Why that matters in England
BT’s importance lies in reach. Smaller English businesses often already have a relationship with BT for connectivity or communications, which means BT can act as a practical route for getting security into organisations that might never go directly to CrowdStrike or Palo Alto.
What motivates BT
BT is motivated by revenue, service reliability and customer retention. But it also has a national-infrastructure flavour to its role: if the networks and businesses around it are repeatedly compromised, that becomes BT’s problem too, commercially and politically.

So who are the most important overall?
Best answer by practical influence in England
If the question is who has the broadest defensive impact on English businesses and people, I would rank them in practical influence roughly like this:
Microsoft, Google and Cloudflare for sheer scale and everyday protective reach;
Palo Alto Networks and CrowdStrike for enterprise-grade prevention, detection and response;
Sophos and BT for SME and mid-market coverage;
Darktrace and NCC Group for specialist AI-led defence, testing, advisory and resilience work.
What is their real motivation to protect us?
The honest answer
It is not altruism. Not mainly.
These companies are motivated by five things:
1) Revenue
Cyber security is a massive market. Protection is the product for some of these firms, and a critical trust feature for others.
2) Protecting their own ecosystems
Microsoft, Google and BT are defending platforms and infrastructure they themselves depend on. Safer customers usually mean safer ecosystems.
3) Reputation
A security company that fails to protect customers becomes a case study in humiliation with a press release attached.

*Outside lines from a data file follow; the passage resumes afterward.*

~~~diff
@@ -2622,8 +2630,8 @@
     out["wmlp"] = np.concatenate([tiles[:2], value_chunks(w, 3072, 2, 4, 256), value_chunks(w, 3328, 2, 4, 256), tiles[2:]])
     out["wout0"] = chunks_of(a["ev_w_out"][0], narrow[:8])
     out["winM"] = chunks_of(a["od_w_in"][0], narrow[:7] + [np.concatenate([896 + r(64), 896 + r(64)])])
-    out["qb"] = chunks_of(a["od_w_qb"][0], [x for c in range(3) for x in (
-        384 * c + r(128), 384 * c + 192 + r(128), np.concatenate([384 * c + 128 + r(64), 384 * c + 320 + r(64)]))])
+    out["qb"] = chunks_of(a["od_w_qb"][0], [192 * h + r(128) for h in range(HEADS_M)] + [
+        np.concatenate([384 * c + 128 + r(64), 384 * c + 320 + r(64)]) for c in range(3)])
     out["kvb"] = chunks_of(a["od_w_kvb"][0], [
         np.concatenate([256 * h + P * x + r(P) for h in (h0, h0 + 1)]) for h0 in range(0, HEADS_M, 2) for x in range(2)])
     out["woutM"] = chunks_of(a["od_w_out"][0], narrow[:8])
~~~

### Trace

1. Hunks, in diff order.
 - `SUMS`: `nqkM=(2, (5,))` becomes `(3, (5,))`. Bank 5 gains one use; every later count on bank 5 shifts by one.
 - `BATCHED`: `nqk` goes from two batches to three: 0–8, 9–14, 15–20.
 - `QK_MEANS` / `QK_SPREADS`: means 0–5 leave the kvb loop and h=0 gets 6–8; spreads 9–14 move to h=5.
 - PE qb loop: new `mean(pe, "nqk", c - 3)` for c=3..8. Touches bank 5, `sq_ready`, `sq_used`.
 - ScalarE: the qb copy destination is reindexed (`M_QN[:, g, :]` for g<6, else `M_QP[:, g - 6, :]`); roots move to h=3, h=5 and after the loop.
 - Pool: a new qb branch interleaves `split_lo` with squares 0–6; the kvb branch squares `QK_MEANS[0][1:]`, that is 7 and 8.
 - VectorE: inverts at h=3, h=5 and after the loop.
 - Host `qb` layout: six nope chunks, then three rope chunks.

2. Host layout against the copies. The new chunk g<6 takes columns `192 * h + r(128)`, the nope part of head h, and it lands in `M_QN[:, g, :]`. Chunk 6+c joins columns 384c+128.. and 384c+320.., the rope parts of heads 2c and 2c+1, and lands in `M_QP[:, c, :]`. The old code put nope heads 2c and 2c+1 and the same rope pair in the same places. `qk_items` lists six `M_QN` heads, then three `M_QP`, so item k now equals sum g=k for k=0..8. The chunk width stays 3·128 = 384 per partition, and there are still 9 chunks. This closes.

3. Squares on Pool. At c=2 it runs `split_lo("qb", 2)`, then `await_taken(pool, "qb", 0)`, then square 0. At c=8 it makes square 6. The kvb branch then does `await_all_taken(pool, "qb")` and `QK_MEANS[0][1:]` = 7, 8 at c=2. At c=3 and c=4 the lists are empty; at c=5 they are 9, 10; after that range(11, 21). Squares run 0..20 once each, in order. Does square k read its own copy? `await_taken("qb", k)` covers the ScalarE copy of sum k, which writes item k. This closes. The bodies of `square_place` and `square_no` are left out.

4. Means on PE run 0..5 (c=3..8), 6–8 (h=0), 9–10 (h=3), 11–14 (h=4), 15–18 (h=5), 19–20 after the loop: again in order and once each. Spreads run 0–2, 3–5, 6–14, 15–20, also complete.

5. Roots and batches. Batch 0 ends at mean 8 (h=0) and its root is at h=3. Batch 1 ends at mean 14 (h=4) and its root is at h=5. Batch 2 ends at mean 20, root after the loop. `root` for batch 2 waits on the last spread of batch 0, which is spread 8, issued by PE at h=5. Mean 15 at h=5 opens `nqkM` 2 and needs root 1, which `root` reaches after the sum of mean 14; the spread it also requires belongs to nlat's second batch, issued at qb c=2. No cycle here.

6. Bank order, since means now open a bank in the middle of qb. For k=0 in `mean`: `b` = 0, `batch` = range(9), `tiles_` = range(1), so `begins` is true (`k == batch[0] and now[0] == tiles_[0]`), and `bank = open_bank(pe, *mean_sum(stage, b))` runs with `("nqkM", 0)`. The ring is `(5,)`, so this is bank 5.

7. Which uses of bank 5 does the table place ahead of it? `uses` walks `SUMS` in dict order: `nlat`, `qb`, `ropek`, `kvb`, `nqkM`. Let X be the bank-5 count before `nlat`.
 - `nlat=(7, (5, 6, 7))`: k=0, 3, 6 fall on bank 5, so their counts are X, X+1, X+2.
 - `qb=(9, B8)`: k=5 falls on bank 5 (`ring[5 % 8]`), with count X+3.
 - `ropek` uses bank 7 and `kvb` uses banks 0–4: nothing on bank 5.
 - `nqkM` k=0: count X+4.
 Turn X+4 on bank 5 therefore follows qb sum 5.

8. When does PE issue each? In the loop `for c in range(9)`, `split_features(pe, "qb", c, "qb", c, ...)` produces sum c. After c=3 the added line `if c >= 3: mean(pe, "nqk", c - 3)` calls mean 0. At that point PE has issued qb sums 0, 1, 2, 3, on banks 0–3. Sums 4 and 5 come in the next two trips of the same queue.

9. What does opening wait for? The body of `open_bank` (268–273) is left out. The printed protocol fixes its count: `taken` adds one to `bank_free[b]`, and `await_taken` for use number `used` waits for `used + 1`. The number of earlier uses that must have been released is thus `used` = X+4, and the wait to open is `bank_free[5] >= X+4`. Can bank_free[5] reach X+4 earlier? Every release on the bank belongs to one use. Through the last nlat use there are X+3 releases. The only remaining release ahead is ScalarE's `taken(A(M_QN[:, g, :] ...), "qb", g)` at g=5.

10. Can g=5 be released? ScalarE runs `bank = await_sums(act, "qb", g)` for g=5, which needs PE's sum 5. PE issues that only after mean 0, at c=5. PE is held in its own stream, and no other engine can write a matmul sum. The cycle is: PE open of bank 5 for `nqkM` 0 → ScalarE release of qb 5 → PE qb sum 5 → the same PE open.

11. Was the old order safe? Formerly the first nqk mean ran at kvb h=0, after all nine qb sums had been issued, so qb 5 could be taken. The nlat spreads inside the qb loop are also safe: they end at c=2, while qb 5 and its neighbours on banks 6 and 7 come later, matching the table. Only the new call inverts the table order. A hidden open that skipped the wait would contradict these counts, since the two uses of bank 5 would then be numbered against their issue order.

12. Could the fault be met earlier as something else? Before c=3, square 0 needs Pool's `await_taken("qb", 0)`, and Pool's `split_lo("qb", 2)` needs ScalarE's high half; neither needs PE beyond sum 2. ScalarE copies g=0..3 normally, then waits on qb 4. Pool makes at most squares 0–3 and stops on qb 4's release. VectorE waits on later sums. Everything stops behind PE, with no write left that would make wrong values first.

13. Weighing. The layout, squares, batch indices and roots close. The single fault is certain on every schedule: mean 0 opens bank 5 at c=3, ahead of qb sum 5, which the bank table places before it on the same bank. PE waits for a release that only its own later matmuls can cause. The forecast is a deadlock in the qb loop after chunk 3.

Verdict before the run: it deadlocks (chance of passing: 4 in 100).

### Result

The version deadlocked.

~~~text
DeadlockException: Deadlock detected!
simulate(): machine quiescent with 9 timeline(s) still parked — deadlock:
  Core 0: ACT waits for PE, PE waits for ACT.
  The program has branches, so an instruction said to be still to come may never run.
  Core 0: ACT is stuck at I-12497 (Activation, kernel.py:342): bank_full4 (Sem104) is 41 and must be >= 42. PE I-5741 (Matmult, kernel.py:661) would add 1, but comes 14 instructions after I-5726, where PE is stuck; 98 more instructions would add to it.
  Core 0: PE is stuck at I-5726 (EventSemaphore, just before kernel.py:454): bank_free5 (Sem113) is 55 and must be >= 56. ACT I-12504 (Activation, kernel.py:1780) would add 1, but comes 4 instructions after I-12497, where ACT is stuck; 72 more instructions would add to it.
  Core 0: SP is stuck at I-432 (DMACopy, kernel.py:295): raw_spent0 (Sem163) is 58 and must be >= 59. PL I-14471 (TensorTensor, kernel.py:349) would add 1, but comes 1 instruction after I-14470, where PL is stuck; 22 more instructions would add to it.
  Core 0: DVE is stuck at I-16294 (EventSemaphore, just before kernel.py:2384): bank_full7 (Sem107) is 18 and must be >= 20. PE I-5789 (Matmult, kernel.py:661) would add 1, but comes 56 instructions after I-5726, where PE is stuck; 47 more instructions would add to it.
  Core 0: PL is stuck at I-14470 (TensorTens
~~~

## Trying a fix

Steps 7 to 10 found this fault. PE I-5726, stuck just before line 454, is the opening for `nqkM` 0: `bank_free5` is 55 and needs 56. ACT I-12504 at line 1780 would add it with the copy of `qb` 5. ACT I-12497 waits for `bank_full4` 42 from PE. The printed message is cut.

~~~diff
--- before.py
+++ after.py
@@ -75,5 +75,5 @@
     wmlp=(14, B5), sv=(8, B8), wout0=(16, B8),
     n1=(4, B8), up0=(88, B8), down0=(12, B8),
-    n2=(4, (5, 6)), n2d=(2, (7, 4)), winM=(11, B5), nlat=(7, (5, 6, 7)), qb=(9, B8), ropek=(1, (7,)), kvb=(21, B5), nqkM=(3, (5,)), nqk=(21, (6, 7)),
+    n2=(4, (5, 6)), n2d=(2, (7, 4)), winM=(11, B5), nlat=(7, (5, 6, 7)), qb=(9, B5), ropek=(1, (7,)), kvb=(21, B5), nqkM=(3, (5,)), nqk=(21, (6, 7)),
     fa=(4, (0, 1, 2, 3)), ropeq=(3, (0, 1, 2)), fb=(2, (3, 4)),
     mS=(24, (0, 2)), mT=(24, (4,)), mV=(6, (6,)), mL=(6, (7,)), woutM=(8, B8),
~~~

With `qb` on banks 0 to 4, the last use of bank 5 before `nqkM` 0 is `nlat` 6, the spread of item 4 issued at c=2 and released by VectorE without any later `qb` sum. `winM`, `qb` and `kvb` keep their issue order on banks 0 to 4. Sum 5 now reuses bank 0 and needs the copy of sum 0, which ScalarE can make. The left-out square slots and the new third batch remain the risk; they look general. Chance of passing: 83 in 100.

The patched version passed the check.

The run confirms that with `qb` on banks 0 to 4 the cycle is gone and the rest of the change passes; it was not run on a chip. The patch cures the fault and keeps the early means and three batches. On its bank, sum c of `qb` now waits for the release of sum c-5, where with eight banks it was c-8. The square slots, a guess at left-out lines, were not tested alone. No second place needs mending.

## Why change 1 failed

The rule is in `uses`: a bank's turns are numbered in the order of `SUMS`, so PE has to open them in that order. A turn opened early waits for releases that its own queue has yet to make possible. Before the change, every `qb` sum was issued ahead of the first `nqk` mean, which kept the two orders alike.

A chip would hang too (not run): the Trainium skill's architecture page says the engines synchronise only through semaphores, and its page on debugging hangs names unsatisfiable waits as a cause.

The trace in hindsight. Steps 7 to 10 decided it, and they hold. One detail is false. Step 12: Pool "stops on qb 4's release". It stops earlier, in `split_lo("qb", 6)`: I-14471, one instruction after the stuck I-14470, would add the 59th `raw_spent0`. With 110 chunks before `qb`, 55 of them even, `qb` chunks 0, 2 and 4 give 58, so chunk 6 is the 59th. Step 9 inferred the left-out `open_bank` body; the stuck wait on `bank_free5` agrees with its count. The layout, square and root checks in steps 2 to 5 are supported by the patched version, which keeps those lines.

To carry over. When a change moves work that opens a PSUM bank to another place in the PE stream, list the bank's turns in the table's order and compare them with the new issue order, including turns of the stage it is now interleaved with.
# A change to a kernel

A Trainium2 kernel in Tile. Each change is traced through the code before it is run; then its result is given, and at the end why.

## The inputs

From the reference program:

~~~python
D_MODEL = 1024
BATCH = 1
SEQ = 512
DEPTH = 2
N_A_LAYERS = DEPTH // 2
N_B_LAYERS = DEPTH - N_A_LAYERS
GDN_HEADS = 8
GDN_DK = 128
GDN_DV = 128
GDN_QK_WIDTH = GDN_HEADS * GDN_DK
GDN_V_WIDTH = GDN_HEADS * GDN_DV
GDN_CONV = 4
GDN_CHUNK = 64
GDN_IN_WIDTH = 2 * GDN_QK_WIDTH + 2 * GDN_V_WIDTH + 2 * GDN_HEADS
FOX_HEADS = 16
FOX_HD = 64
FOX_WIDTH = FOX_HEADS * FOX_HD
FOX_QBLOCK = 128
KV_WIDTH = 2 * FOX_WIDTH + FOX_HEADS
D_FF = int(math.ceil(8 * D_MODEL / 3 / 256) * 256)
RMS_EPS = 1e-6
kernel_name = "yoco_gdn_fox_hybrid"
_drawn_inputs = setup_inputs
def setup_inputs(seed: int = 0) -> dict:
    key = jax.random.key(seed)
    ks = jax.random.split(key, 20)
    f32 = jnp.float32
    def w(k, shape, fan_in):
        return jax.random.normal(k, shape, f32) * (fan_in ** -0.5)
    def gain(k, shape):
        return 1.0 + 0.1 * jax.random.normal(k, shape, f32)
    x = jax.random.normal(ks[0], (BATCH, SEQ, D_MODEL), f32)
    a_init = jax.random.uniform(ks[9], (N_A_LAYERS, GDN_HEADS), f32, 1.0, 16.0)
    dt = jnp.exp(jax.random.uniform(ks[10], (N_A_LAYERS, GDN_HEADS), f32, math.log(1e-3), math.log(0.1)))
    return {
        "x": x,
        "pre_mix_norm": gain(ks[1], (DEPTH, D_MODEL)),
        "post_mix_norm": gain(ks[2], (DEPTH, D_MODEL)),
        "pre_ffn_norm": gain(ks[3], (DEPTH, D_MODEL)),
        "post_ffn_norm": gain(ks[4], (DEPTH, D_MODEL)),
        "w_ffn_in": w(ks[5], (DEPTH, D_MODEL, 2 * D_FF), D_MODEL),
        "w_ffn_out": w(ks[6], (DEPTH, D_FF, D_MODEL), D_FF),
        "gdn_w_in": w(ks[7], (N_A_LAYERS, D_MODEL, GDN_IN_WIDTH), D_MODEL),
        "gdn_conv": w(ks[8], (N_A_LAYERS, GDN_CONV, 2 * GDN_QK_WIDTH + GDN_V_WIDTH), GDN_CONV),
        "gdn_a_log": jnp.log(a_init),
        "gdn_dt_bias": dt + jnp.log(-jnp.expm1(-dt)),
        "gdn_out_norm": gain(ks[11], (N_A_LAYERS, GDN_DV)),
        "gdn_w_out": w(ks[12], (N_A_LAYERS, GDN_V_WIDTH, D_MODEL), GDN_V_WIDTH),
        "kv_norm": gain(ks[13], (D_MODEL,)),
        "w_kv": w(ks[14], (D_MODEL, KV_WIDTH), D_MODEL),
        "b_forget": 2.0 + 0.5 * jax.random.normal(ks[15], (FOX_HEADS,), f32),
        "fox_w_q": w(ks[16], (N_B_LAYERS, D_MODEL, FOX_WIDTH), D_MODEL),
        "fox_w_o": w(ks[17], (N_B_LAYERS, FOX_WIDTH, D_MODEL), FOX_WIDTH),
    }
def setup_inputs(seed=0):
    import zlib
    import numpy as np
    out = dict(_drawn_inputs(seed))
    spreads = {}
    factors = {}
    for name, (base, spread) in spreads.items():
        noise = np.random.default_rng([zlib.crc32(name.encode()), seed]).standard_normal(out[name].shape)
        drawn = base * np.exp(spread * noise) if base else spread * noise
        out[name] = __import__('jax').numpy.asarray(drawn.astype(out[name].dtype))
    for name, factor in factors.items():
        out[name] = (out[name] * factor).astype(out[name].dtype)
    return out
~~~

That tends to focus the mind.
4) Regulation and public pressure
The bigger the firm, the more pressure it faces from governments, regulators and large customers to improve security and cooperate in disruption efforts.
5) Strategic self-interest
Some firms genuinely do see cyber defence as part of maintaining a functioning digital economy. That is not pure charity. It is enlightened self-interest. A safer internet is better for their business model and for social trust in digital services.
Final judgement
Who is doing the most to protect English businesses and English people?
Apart from the NCSC, the most important protectors are not one company but a defensive stack. Microsoft and Google secure huge parts of daily digital life. Cloudflare keeps internet-facing services up under attack. Palo Alto Networks and CrowdStrike secure enterprise environments. Sophos and BT make protection more reachable for smaller firms. Darktrace and NCC Group add high-end detection, testing and resilience work.
The blunt truth
The NCSC sets guidance, standards and coordination. But much of the actual day-to-day blocking, filtering, detecting, auditing and incident response is done by private companies. That is the slightly unsettling modern reality: a lot of England’s cyber safety depends on commercial firms with strong products, strong incentives and just enough fear of public embarrassment to keep spending money on defence.